Click here to go to PROSITE website.

"PROSITE is a database of protein families and domains. It is based on the observation that, while there is a huge number of different proteins, most of them can be grouped, on the basis of similarities in their sequences, into a limited number of families. Proteins or protein domains belonging to a particular family generally share functional attributes and are derived from a common ancestor."

"It is apparent, when studying protein sequence families, that some regions have been better conserved than others during evolution. These regions are generally important for the function of a protein and/or for the maintenance of its three- dimensional structure. By analyzing the constant and variable properties of such groups of similar sequences, it is possible to derive a signature for a protein family or domain, which distinguishes its members from all other unrelated proteins. A pertinent analogy is the use of fingerprints by the police for identification purposes. A fingerprint is generally sufficient to identify a given individual. Similarly, a protein signature can be used to assign a newly sequenced protein to a specific family of proteins and thus to formulate hypotheses about its function."

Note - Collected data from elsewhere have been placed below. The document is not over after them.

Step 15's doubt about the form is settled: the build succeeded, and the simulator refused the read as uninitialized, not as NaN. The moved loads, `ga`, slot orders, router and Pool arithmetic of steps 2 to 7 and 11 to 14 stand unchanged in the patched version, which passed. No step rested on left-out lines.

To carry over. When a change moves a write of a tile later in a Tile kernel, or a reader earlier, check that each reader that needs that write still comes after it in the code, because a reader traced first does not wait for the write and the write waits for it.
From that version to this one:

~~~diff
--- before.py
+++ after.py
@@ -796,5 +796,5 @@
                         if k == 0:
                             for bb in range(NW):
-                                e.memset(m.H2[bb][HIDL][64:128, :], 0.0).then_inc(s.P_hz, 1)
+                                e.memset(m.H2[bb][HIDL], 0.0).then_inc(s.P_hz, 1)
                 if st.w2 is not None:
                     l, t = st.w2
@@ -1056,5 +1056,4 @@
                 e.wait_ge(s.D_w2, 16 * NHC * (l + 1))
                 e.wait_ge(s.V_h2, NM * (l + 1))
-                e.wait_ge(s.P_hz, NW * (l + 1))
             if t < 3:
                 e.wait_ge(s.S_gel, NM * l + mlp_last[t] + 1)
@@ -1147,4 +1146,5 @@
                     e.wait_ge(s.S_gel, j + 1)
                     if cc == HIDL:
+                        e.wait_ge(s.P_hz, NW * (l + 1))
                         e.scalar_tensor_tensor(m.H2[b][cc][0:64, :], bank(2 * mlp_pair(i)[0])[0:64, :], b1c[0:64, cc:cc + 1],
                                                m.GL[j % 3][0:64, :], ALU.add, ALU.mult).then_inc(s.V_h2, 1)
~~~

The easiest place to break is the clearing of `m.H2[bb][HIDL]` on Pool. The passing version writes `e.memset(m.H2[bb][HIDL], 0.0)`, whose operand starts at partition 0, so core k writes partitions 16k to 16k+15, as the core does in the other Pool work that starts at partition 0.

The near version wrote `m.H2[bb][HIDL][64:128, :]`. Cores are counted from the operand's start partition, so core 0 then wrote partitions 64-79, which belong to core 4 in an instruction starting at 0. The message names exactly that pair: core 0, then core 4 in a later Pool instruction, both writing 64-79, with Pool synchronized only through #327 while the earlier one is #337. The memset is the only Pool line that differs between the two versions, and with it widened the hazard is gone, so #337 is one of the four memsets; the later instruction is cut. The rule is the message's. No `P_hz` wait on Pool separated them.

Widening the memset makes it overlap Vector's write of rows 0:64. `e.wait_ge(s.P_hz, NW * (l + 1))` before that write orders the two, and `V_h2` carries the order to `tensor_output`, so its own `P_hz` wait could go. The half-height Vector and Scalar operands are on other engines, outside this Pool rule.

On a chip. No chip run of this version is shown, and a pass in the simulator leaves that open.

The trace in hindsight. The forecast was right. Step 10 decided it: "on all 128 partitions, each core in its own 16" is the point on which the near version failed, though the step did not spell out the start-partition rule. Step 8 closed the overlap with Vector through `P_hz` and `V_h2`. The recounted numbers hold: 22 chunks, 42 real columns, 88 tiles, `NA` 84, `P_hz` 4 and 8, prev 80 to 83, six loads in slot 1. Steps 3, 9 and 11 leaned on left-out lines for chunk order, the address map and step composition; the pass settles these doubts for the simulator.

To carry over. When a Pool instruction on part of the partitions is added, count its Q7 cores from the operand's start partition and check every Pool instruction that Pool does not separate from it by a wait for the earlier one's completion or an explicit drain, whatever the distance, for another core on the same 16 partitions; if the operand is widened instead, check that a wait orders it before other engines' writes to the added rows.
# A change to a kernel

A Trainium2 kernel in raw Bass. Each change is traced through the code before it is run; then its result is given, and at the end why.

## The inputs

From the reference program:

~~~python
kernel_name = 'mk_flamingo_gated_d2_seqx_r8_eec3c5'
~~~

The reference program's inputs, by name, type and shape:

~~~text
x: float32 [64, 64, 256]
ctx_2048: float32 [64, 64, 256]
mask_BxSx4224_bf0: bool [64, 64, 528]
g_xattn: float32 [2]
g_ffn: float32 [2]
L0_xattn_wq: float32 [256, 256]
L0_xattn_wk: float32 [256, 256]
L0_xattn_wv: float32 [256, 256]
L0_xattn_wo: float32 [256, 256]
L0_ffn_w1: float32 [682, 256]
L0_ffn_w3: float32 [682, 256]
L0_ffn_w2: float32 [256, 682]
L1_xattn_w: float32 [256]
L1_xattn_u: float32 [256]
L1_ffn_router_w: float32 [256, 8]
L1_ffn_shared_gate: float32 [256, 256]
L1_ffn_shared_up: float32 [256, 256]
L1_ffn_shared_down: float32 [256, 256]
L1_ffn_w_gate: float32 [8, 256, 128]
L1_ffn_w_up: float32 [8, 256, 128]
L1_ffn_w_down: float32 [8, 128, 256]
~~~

"PROSITE currently contains patterns and profiles specific for more than a thousand protein families or domains. Each of these signatures comes with documentation providing background information on the structure and function of these proteins."
- - - - - - - - - - - - - - - - - - - - - - - -
Here are three files you will work with during this and the next two lessons:

BROKEN LINKS: FILES TOO LARGE FOR LOCAL STORAGE!

PROSITE DOCUMENTATION (prosite.hlp)
PROSITE DATA (prosite.dat)
PROSITE LIST OF DOCUMENT ENTRIES (prosite.lis)

Actually, you will only work with the data file, but the other files have been included for your information.

Here is a little script which will list only the ID lines form the prosite.dat file.

Perl script to list only IDs

ASSIGNMENT:
You will modify the sample script so that the ID line AND AC line are printed out for each record. Print both of these lines on a single line with the ID and AC stripped off and a comma between the two.